To act justly is to act in truth and in fairness. It is to help those whom we serve to move toward a fuller life in Jesus by examining the wider reality of their situation. And this starts by truly viewing those we serve as equals. When seen as “charity cases” or with pity (as opposed to empathy), the people with whom we seek relationship are reduced to an image of fragile beings who do not know how to help themselves – the smallest of children. 

But that isn’t who they are! They are our brothers and sisters, and they are God’s children. And knowing them as such is one of the first steps in checking our own mentality to ensure that we are treating those we serve with dignity – as adults, as friends, as fellow travelers. 

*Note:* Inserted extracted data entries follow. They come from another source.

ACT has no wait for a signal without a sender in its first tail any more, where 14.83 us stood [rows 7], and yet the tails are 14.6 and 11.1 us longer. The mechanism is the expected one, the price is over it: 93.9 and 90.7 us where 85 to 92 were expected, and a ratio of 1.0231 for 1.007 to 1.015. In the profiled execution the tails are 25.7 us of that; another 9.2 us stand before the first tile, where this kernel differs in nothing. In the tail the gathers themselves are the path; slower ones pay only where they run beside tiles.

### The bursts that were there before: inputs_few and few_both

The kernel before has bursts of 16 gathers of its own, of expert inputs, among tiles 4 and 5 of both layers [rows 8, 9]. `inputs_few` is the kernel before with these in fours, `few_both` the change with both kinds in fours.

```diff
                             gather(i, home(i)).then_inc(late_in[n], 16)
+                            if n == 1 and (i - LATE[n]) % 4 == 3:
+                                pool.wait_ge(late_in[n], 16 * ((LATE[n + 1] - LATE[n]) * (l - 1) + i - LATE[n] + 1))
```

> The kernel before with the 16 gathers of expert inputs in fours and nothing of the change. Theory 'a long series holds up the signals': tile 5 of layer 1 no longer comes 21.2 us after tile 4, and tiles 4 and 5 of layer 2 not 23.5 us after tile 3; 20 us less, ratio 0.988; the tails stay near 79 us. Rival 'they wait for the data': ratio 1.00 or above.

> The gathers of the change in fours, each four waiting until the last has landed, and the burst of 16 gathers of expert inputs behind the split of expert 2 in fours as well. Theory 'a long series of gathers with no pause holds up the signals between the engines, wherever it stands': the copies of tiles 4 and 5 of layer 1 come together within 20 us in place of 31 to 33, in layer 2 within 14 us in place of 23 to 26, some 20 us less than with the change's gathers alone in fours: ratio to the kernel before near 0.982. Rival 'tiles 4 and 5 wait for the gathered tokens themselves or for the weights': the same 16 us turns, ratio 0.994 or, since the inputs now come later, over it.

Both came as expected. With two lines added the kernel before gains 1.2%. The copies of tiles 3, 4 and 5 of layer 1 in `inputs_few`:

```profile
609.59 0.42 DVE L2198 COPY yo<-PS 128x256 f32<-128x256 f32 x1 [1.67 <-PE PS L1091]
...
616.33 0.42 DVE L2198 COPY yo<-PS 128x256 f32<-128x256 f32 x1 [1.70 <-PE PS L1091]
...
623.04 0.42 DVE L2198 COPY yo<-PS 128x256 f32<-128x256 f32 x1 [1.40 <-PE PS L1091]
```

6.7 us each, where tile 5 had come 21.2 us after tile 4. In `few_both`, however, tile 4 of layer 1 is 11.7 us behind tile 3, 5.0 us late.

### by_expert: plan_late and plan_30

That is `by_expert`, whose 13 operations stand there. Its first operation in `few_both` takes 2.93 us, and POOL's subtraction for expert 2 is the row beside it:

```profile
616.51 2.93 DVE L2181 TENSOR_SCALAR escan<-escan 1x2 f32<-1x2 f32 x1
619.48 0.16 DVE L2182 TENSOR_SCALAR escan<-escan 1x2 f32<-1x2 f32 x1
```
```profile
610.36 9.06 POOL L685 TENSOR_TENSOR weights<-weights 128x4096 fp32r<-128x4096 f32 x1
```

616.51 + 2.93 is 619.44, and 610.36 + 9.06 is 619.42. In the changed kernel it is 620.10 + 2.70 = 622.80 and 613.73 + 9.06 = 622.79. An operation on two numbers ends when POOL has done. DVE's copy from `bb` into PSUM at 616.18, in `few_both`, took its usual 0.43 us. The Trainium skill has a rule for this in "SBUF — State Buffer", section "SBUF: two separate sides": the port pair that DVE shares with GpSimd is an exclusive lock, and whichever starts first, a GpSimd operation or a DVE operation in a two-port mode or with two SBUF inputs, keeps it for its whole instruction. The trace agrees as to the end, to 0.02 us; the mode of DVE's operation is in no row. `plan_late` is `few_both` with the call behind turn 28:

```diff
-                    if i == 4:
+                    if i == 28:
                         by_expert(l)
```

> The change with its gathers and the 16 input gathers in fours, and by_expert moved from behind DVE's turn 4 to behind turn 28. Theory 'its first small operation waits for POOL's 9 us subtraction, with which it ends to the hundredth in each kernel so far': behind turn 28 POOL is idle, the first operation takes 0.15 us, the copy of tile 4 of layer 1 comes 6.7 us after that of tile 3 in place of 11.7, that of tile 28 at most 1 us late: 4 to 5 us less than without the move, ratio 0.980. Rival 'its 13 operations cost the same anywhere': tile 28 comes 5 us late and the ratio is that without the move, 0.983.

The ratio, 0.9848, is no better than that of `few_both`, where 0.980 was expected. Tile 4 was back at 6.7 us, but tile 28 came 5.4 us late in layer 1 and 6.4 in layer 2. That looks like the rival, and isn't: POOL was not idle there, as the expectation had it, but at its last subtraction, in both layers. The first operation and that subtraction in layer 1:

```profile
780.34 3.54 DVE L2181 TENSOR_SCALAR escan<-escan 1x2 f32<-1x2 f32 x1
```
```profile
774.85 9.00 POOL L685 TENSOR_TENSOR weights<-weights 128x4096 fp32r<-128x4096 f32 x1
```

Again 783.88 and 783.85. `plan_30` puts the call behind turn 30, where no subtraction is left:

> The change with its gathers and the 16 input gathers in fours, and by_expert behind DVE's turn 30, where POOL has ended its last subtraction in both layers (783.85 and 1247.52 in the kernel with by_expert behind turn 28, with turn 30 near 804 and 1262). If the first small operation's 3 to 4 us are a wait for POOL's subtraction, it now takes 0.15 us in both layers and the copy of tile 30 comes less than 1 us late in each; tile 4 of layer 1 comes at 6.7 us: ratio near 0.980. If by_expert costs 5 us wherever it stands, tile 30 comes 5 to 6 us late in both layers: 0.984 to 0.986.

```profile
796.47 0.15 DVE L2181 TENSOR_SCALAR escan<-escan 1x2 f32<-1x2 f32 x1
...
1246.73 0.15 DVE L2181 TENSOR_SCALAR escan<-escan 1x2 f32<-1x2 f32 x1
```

In action, justice looks like including those we serve in our own recovery because we recognize we are all on this journey together. It is participating together in the steps toward freedom offered through Free Tuesdays. It is learning how to learn together through our GED program, by creating a learning environment free of timetables and classroom distractions so that adults of all needs can focus on their own education. It is moving forward together with Women of Worth as we walk with women out of incarceration and into the future that God has for them. It is playing together and empowering families through our Exceptional Circles partnerships. And it is serving together through The Pantry and Pathways, where household necessities are sold to the impoverished at a small fraction of retail value so that the purchasers maintain their dignity by buying items for themselves and their families. 

Dignity. It is the word for this season of The Mosaic Center. It is a word that shines light on the goodness of God and the value of all his children.